Une précision supplémentaire : dans le cas du cercle, nous avons plusieurs niveaux. Dans le cas du cercle en général (celui dont on donne une définition géométrique), il n’y a aucune matière associée à la définition. Si nous considérons, toujours au sein de la géométrie, « tel » cercle particulier (qui a par exemple 1m de diamètre), nous associons une matière intelligible à la définition (qui n’est plus alors une définition au sens propre), c’est-à-dire des dimensions.
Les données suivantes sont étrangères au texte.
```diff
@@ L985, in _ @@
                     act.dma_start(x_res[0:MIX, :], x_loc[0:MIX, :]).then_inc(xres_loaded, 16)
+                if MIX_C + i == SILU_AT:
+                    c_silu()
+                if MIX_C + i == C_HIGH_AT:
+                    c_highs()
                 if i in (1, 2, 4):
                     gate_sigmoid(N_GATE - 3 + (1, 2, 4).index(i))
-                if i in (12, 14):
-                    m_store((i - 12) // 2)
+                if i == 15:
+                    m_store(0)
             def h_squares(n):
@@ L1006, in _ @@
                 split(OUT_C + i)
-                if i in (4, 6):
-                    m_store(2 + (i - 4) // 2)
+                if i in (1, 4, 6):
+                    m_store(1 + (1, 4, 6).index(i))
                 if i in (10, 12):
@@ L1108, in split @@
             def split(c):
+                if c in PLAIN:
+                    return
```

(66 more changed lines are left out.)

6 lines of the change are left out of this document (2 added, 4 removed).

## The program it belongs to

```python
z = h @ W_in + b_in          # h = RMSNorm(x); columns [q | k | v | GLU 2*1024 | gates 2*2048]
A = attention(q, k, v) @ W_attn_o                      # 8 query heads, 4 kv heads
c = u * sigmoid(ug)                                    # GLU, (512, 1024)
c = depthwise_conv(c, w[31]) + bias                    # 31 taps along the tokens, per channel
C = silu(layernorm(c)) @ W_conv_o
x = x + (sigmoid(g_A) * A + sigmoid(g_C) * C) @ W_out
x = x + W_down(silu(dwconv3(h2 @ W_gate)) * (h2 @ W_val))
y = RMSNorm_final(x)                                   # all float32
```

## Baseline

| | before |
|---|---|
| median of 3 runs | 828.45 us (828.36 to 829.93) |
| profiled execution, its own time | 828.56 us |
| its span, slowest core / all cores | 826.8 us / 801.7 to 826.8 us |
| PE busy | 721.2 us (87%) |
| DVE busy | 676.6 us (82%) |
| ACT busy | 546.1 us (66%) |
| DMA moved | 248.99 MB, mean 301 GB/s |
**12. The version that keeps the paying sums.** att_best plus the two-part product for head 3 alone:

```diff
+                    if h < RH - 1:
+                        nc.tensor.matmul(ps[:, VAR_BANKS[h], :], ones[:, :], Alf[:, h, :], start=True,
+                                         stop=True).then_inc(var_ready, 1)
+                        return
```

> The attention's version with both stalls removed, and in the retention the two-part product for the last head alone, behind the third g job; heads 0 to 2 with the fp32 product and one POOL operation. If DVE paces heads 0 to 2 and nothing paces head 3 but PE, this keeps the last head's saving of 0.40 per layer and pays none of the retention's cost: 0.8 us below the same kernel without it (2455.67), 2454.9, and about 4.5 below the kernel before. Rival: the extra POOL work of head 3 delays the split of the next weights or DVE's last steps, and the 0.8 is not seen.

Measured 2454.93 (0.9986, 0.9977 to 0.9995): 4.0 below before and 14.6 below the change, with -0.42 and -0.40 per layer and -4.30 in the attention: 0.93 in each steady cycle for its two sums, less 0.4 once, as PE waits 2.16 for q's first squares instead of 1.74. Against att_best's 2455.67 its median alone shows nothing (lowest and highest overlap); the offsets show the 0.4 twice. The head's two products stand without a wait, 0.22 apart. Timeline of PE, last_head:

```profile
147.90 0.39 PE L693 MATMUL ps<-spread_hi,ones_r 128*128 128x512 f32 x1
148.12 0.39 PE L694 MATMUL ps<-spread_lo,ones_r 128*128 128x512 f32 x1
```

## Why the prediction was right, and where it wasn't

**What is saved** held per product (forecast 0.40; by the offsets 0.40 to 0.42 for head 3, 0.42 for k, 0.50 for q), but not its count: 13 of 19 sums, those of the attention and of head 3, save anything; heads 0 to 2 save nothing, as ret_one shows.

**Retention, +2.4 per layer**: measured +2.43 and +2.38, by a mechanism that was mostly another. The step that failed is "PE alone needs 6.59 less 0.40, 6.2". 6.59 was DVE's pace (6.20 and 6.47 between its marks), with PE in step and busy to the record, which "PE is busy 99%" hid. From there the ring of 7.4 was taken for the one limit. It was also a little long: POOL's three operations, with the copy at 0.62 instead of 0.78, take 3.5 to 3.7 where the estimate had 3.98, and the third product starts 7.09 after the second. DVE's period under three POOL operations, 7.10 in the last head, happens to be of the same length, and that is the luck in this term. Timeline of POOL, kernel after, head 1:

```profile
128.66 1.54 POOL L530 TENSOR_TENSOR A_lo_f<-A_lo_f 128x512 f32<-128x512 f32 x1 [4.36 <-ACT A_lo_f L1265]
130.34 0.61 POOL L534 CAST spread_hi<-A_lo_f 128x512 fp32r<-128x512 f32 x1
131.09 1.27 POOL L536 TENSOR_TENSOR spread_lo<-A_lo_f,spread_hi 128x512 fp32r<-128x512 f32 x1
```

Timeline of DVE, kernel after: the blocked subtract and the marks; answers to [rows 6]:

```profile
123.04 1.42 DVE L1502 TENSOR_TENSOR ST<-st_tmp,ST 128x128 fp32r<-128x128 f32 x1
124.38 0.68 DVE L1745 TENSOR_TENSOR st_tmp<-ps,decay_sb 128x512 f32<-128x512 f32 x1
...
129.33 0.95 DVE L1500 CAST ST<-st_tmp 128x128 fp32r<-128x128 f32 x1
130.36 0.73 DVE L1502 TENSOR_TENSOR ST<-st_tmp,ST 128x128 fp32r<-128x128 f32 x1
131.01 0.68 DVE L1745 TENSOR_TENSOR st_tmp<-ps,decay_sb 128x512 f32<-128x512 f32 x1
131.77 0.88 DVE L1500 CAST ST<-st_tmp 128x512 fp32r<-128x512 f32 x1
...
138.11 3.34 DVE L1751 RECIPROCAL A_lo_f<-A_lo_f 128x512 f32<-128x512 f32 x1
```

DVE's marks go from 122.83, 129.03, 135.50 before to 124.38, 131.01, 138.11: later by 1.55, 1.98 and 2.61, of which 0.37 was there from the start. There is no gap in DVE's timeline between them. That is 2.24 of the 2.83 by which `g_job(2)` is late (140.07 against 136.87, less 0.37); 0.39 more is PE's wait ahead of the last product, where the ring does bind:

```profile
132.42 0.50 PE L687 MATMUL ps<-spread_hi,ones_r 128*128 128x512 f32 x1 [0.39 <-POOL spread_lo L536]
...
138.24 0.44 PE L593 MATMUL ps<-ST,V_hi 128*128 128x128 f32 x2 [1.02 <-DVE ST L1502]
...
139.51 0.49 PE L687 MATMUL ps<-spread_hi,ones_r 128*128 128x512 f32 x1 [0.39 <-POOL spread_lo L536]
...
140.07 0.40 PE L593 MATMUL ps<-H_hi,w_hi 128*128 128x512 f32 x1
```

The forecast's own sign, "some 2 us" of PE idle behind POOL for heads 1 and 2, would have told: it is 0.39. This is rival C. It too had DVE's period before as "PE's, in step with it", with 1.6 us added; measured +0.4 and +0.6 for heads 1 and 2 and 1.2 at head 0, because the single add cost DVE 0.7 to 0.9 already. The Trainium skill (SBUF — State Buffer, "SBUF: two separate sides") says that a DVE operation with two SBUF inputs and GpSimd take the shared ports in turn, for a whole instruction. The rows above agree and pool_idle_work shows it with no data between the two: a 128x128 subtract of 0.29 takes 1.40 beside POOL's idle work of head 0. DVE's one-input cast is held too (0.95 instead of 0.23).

Dans ces deux premiers cas, il n’y a pas de correspondant au niveau de l’homme, puisque l’homme en général suppose déjà une matérialité, des organes. C’est pourquoi l’exemple du cercle d’airain nous permet de mieux comprendre ce qui est en jeu au niveau de l’homme. L’homme en général (qui donc suppose une matière) correspond au cercle d’airain en général et l’individu particulier correspond pour sa part à « tel » cercle d’airain (avec des dimensions).
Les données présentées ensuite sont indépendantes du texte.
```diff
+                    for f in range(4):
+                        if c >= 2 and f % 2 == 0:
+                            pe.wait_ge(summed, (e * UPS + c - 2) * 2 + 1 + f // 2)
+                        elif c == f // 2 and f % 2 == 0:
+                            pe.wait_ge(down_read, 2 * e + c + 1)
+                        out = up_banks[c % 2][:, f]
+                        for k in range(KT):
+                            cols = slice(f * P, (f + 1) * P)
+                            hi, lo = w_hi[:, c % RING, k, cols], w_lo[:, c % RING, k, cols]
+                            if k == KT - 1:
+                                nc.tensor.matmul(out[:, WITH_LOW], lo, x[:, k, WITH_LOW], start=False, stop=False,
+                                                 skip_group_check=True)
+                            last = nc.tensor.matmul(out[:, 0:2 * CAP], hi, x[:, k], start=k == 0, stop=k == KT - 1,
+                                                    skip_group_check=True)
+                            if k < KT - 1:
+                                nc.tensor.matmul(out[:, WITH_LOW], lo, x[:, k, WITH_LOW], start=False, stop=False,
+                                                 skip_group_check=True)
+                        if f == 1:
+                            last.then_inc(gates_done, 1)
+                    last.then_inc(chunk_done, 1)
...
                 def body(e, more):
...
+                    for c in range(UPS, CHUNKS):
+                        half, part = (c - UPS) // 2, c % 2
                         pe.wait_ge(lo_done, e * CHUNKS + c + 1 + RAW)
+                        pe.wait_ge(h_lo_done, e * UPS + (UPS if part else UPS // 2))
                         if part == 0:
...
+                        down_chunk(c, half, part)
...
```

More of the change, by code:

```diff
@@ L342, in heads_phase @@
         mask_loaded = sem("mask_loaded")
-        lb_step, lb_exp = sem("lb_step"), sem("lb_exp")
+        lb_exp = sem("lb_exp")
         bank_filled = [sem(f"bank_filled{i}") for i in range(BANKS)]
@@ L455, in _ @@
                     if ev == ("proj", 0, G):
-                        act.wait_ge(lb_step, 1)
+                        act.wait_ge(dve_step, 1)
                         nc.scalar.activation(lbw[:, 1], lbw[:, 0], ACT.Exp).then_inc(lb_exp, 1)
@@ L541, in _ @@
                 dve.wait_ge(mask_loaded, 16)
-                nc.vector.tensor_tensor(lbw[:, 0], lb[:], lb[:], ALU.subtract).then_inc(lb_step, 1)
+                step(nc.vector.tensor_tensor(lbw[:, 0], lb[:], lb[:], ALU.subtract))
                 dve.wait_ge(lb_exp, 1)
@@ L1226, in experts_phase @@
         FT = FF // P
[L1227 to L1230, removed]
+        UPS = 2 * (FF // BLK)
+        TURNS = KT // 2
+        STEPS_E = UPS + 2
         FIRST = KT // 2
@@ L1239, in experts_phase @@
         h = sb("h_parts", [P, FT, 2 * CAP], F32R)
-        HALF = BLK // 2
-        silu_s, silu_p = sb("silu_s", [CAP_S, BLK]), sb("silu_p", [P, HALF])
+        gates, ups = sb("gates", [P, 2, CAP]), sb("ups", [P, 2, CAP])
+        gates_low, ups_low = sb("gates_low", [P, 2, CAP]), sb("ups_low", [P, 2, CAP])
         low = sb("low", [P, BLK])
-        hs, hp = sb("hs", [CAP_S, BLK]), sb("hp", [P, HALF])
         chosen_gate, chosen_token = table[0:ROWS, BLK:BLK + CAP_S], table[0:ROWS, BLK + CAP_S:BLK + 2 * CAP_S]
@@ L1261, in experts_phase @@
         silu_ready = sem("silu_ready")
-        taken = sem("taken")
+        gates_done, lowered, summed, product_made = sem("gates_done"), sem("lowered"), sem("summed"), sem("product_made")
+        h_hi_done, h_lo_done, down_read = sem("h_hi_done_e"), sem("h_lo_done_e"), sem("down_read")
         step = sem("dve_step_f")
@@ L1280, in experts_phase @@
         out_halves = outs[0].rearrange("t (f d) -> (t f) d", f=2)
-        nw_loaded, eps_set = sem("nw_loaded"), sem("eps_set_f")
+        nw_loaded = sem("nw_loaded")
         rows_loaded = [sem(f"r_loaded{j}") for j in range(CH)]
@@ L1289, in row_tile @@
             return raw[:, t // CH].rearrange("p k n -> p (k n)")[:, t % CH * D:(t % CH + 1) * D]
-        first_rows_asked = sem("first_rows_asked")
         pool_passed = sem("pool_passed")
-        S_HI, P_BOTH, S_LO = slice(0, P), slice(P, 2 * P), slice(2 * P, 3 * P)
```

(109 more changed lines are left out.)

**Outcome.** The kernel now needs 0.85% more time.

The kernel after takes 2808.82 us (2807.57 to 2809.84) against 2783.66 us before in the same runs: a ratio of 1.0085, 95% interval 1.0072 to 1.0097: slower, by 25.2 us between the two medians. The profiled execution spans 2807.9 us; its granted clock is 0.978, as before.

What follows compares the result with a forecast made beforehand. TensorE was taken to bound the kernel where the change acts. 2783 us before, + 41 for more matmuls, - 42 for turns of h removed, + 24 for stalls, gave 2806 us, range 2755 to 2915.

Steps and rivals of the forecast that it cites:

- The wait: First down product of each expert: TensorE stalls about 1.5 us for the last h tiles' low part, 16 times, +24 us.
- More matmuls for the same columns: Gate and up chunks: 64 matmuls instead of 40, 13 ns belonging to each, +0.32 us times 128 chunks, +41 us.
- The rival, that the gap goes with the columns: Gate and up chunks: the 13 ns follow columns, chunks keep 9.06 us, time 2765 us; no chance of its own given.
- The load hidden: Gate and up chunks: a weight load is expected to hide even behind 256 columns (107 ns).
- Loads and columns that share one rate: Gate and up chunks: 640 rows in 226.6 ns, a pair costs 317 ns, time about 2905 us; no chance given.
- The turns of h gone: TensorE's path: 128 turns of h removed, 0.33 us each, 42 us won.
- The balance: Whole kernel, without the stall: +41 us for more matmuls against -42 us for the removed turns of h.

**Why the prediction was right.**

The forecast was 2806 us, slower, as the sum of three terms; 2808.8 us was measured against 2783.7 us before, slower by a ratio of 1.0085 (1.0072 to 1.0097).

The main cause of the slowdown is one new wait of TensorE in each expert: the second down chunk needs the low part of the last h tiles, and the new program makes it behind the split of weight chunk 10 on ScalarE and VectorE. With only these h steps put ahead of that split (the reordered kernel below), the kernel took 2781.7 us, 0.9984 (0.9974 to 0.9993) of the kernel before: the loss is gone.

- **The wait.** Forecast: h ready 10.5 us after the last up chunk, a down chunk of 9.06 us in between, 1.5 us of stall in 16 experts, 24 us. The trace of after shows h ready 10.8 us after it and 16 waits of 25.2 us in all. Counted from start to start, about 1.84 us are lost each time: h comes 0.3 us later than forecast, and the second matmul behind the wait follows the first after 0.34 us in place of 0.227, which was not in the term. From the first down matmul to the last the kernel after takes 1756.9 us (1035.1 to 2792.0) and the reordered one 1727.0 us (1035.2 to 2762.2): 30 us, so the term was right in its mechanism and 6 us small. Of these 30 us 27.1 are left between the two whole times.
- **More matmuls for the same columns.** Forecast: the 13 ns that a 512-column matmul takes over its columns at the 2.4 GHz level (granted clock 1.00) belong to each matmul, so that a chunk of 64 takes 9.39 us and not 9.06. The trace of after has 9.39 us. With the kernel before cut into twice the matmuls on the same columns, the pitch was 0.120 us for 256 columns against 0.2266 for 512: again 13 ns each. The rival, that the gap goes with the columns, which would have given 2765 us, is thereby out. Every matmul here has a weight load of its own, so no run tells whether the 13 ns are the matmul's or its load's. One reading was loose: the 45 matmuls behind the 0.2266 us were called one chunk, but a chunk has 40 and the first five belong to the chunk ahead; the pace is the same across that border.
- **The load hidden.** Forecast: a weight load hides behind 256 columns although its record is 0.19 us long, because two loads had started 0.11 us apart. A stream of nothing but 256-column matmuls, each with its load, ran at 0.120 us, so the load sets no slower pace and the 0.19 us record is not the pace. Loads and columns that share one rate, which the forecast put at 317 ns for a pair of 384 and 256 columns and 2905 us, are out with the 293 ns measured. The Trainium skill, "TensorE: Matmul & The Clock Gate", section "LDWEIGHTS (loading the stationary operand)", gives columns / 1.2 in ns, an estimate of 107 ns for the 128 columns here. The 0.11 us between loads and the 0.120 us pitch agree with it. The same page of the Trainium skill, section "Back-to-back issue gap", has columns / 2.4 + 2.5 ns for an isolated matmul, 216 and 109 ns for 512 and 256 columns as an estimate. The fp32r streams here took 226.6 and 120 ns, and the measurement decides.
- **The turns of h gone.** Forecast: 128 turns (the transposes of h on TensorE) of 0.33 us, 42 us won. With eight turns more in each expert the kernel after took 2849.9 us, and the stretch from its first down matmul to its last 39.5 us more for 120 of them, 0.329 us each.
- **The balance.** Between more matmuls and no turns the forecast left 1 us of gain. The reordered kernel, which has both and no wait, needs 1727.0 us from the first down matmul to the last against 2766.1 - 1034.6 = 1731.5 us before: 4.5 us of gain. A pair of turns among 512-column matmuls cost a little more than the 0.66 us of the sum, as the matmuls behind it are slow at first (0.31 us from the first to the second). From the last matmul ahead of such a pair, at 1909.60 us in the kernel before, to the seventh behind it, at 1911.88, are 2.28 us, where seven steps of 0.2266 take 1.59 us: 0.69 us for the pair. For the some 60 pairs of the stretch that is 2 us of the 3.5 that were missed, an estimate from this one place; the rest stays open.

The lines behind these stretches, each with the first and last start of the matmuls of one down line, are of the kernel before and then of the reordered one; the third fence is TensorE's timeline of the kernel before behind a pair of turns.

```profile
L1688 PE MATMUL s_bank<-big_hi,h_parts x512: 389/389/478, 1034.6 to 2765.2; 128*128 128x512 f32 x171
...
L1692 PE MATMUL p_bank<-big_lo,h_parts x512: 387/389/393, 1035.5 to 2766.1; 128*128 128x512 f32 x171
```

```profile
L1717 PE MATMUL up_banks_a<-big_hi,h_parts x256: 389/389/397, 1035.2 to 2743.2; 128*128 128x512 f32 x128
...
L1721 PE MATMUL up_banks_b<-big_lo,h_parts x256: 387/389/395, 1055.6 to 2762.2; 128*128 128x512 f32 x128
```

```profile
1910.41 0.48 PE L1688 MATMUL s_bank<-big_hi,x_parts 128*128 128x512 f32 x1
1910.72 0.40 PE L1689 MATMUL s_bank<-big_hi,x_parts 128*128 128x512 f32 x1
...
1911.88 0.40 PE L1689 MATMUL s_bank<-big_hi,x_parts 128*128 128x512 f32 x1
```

Je répète donc encore une fois que la question du « lieu » fait intervenir la distinction entre le niveau « logique » et le niveau « réel » : comme je l’ai déjà dit, l’être au sens verbal est la liaison dans le jugement qui correspond à une synthèse du logos (« réelle » encore une fois et pas seulement « transcendantale » ou de prédication). La liaison qui se fait dans la définition de l’être trouve son origine dans une unité analytique, c’est-à-dire d’essence, et pas uniquement synthétique ou de prédication. Si je dis que « l’homme est animal », cela suppose que je divise la forme (c’est-à-dire que l’homme est une espèce du genre animal). Dans ce cas, la liaison est essentielle et interne et il s’agit là de ce que nous pourrions appeler une unité originairement analytique. Si je dis par contre « l’homme est musicien », j’opère une prédication, c’est-à-dire que j’ajoute quelque chose qui n’appartient pas à l’essence de l’humanité. C’est là une liaison externe, une unité synthétique. La définition par extension de l’homme trouve son unité dans l’unité analytique de l’homme, c’est-à-dire dans son essence. Définir, c’est donc au sens propre « ex-pliquer » l’essence, en faire surgir les réquisits implicites. L’être singulier n’est pas un « essaim d’essences ». Il y a une unité d’essence de l’être animé qui inclut l’attribution essentielle, faisant que ce n’est là une prédication accidentelle. D’une part, l’unité d’essence est interne et développée par la définition qui « ex-plique » l’essence sans lui ajouter des prédicats qu’elle contient déjà de manière implicite (en puissance). Mais, d’autre part, l’unité de prédication est externe et ajoute de nouveaux prédicats.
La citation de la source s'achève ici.